Discounted cash flow refers to equating the inflows from the projected revenue earnings out of
network tariff and compression charge for CNG with the outflows of CAPEX and OPEX over
the economic life of the project by discounting these flows at the reasonable rate of return.
The reasonable rate of return shall be the rate of return on capital employed equal to 14% post
tax considering the rate of return on long term risk free government security and the need to
incentivise investments in creation of CGD infrastructure.
II. Prepare estimate of realistic capital and operating costs with detailed break-up and work
out financial viability of the project along with the different sensitivity scenarios. The capital
cost should be arrived for the material, machinery, equipment, SCADA etc. For CGD excluding
the cost of feeder pipeline and city gate station (CGS).
III. Net Present Value (NPV) and Internal Rate of Return (IRR) of the project
Net Present Value represents the difference between the present value of cash inflows and the
present value of cash outflows.
Internal Rate of Return shows a discount rate that makes the net present value (NPV) of all
cash flows from a particular project equal to zero.
IV. Estimated yearly Profit/Loss over the economic life of the project and yearly end balance
sheets.

V. Information related to the adoption of optimum financing pattern and dividend policy as well
as the estimated balance sheets, cash flows and working capital requirements.

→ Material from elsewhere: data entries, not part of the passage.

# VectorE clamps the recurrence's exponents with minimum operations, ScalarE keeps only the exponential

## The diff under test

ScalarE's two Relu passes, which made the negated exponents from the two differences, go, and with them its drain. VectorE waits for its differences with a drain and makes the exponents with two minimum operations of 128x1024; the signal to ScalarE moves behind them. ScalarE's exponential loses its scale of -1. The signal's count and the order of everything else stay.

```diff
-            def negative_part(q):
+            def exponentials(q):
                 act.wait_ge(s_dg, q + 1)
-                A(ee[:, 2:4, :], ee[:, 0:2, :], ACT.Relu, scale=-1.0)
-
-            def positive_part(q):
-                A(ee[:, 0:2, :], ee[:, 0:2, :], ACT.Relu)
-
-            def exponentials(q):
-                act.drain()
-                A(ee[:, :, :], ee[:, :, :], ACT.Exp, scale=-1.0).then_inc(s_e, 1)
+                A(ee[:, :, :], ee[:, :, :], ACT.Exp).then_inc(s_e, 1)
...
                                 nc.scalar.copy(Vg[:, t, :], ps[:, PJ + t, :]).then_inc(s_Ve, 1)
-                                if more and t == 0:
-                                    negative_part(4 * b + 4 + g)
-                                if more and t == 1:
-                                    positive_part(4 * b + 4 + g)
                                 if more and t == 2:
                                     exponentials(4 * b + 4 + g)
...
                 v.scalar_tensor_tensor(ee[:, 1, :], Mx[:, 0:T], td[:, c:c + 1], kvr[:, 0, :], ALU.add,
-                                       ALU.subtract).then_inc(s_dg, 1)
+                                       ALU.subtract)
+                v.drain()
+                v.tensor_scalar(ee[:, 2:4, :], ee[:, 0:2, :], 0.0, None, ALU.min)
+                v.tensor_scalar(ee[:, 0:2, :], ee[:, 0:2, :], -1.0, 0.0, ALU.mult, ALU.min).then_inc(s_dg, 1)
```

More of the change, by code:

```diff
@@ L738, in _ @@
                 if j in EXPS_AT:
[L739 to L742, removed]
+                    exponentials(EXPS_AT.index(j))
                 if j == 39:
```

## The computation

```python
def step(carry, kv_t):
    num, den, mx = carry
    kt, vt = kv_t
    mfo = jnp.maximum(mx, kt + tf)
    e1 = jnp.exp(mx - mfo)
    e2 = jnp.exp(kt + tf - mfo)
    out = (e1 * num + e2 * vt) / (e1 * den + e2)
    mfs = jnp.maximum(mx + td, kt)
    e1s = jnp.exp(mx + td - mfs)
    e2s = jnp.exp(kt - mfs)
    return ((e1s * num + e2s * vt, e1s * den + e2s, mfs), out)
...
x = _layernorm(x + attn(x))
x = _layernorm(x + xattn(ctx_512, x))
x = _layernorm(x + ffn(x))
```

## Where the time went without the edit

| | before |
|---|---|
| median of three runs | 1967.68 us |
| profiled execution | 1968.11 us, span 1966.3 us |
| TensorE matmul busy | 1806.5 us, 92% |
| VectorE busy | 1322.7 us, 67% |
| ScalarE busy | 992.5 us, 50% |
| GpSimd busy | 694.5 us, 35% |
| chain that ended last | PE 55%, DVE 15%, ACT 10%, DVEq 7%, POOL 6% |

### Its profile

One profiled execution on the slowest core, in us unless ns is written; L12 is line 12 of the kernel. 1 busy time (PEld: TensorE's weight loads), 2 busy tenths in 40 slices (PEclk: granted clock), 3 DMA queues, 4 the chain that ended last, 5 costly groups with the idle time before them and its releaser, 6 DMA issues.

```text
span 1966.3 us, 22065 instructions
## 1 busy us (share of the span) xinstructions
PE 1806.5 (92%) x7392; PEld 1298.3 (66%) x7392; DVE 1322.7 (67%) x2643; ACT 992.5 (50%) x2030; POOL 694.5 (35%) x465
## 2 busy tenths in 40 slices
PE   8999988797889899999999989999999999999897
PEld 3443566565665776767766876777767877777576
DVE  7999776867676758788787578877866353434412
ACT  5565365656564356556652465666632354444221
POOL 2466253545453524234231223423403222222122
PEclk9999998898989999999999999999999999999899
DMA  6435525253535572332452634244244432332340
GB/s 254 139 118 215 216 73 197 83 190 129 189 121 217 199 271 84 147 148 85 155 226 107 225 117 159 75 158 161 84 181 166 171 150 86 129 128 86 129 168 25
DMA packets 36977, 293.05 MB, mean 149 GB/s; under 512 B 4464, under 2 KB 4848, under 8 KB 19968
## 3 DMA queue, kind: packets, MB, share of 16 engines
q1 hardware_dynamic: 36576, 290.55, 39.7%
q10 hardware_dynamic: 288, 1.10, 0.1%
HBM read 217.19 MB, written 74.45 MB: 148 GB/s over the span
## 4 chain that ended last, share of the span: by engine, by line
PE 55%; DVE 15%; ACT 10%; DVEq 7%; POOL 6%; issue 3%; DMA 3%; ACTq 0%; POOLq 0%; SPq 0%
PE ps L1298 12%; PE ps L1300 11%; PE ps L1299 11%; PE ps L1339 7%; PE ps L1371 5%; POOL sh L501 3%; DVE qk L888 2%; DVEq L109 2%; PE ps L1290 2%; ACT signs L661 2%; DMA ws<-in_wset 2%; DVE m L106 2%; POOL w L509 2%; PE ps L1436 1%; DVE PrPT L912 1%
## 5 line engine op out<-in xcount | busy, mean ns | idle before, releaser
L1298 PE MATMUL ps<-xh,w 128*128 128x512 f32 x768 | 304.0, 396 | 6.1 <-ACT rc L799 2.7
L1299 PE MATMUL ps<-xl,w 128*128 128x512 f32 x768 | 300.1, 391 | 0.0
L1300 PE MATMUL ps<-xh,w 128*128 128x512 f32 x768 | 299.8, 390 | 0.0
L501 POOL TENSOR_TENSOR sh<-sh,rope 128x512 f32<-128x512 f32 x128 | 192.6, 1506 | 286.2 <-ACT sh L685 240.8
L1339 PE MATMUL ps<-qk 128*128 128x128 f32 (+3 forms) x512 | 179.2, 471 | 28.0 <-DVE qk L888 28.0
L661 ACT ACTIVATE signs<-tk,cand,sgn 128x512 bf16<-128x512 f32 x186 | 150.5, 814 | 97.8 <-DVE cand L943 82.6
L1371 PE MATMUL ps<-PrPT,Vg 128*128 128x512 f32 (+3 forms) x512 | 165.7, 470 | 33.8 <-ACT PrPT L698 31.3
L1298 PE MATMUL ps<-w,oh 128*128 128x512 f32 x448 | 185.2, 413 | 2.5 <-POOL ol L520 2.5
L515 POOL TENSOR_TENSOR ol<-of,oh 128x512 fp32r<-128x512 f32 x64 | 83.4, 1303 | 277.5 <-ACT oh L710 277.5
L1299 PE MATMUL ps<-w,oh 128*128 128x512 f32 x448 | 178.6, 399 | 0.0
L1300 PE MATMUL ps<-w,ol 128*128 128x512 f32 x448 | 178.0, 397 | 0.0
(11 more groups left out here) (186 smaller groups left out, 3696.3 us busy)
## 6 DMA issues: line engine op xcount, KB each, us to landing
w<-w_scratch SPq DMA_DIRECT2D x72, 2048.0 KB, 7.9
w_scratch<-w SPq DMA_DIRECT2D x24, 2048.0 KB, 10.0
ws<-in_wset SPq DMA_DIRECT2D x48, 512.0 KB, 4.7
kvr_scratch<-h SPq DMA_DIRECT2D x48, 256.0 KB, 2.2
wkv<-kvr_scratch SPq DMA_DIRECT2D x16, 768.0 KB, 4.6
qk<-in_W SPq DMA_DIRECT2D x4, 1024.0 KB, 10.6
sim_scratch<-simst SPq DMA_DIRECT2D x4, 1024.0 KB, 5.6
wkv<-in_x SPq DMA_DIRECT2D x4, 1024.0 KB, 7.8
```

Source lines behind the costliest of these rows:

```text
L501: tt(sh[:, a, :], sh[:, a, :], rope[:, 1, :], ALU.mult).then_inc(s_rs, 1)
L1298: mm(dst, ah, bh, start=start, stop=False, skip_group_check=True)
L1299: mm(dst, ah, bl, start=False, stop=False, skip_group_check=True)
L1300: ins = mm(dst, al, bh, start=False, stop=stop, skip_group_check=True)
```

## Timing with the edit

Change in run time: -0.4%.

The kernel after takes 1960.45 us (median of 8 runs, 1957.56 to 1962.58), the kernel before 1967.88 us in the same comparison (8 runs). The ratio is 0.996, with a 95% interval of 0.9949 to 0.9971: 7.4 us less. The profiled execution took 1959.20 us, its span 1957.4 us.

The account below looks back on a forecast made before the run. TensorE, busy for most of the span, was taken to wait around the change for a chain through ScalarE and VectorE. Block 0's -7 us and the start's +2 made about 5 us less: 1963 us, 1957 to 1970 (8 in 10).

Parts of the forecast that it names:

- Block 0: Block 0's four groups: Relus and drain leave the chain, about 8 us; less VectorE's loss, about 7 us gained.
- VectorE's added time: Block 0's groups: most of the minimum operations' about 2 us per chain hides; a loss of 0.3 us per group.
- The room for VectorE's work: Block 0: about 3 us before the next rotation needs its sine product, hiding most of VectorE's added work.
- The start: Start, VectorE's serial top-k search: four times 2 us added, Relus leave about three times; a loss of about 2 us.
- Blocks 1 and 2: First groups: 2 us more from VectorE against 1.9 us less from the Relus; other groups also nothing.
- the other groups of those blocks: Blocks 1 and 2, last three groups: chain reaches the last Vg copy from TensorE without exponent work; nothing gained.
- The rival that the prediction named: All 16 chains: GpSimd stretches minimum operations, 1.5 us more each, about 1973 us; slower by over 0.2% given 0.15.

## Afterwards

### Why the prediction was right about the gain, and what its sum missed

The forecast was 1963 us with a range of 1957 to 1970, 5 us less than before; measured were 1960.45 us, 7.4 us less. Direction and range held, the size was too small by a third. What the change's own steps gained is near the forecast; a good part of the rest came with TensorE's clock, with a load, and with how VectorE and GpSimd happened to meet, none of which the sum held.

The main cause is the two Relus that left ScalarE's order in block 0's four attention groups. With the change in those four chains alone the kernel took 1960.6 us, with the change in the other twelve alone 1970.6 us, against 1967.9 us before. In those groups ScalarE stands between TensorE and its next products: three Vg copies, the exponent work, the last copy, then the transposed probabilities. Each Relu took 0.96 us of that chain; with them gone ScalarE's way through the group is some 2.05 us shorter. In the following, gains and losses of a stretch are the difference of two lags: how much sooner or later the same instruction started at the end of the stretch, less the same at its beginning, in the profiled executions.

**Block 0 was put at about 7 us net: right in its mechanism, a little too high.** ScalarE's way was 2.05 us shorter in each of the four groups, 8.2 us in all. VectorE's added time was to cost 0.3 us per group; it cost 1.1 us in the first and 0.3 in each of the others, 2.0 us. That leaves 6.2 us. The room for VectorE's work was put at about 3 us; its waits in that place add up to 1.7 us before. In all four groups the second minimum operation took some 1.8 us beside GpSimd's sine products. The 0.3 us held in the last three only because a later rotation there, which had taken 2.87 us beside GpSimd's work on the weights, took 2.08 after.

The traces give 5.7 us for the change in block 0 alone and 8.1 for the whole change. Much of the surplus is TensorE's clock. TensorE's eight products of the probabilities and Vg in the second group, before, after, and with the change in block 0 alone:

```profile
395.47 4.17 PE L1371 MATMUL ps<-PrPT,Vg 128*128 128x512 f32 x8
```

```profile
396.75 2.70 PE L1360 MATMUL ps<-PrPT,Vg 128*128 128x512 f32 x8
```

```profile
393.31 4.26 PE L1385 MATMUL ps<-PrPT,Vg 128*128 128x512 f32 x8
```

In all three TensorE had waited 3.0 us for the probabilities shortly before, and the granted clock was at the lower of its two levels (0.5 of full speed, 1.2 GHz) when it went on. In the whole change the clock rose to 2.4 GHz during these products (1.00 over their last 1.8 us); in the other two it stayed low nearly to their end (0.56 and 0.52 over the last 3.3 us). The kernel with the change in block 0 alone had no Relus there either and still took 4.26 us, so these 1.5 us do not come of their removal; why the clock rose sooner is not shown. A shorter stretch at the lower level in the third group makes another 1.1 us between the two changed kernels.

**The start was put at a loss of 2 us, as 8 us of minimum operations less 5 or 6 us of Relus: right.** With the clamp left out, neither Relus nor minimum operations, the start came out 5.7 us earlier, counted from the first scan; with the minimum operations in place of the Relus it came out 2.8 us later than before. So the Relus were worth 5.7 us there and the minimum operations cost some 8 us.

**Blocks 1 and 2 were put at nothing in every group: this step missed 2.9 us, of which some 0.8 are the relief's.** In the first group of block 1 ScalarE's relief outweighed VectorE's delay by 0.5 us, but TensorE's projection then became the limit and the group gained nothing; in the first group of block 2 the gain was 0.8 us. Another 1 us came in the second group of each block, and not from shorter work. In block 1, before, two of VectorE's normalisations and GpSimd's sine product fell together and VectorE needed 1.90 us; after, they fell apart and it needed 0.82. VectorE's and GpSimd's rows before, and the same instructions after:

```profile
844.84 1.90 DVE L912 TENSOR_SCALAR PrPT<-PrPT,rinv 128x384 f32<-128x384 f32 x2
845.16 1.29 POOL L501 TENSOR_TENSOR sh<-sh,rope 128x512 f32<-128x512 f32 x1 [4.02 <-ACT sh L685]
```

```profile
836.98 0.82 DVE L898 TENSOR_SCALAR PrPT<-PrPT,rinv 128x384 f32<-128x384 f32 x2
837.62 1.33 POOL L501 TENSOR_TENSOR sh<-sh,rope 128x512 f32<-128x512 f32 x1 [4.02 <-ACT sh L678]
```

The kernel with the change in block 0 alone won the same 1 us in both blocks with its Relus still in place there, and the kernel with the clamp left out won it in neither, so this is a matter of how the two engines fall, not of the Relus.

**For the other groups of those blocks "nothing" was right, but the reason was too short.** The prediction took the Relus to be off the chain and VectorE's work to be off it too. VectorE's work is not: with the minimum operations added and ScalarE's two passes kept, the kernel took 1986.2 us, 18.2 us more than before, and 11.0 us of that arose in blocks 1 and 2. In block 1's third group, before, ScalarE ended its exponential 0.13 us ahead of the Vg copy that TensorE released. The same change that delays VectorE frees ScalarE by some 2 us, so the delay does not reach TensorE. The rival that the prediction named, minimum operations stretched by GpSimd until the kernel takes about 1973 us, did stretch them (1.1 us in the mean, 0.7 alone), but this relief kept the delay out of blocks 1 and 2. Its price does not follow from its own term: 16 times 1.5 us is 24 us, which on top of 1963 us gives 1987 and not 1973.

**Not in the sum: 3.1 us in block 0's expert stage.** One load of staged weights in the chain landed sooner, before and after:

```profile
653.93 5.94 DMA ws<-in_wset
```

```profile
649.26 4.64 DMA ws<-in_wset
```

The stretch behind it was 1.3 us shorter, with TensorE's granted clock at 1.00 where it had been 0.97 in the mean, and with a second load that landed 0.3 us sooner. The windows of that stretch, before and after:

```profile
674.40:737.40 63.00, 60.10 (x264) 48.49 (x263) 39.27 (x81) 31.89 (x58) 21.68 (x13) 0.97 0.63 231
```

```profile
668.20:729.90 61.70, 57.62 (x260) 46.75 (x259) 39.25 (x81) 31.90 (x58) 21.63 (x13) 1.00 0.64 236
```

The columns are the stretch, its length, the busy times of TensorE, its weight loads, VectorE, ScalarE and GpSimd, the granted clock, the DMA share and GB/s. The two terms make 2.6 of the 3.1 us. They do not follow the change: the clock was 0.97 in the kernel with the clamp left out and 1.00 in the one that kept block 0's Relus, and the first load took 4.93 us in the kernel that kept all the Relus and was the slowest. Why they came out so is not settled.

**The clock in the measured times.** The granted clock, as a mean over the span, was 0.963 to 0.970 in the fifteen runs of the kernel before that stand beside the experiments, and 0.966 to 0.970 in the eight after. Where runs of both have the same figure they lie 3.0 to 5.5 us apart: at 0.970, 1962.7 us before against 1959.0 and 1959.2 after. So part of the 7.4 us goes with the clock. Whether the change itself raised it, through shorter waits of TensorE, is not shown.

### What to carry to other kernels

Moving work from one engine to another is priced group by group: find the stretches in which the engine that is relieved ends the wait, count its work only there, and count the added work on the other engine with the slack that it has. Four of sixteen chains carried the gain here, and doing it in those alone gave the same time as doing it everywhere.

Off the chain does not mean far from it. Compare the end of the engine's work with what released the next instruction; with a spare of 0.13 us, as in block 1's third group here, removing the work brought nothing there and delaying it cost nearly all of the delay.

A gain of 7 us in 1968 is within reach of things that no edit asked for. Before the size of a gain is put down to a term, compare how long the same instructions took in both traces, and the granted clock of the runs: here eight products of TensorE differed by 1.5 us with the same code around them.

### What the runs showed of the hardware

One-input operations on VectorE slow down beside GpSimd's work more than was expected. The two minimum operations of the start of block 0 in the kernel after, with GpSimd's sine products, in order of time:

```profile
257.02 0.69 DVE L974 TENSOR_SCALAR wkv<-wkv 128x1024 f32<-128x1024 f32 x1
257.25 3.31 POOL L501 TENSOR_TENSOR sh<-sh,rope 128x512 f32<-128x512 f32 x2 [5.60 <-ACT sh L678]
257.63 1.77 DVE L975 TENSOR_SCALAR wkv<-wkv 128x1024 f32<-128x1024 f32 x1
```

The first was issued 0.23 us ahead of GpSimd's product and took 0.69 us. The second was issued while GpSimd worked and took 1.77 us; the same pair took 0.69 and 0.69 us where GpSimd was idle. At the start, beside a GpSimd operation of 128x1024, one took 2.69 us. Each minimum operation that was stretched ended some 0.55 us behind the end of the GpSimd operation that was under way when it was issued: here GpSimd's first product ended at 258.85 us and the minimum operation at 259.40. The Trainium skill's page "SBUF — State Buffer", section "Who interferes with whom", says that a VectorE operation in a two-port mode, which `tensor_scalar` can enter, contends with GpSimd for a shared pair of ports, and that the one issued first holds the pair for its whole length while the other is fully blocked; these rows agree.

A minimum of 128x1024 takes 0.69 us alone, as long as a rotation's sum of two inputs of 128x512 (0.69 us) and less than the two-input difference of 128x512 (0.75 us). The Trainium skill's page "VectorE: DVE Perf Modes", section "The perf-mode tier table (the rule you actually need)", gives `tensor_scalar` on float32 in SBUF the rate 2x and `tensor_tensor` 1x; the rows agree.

VII. Marketing & Distribution expenses on unit basis
VII. Proposed Selling prices for CNG and PNG in all sectors.

Sensitivity Analysis:Sensitivity Analysis of the post-tax IRR on project and equity investments to variations in capital
cost, demand projections, operating cost parameters, project schedules, gas costs etc should be
carried out, in line with the guidelines of PNGRB, its Acts & Regulations.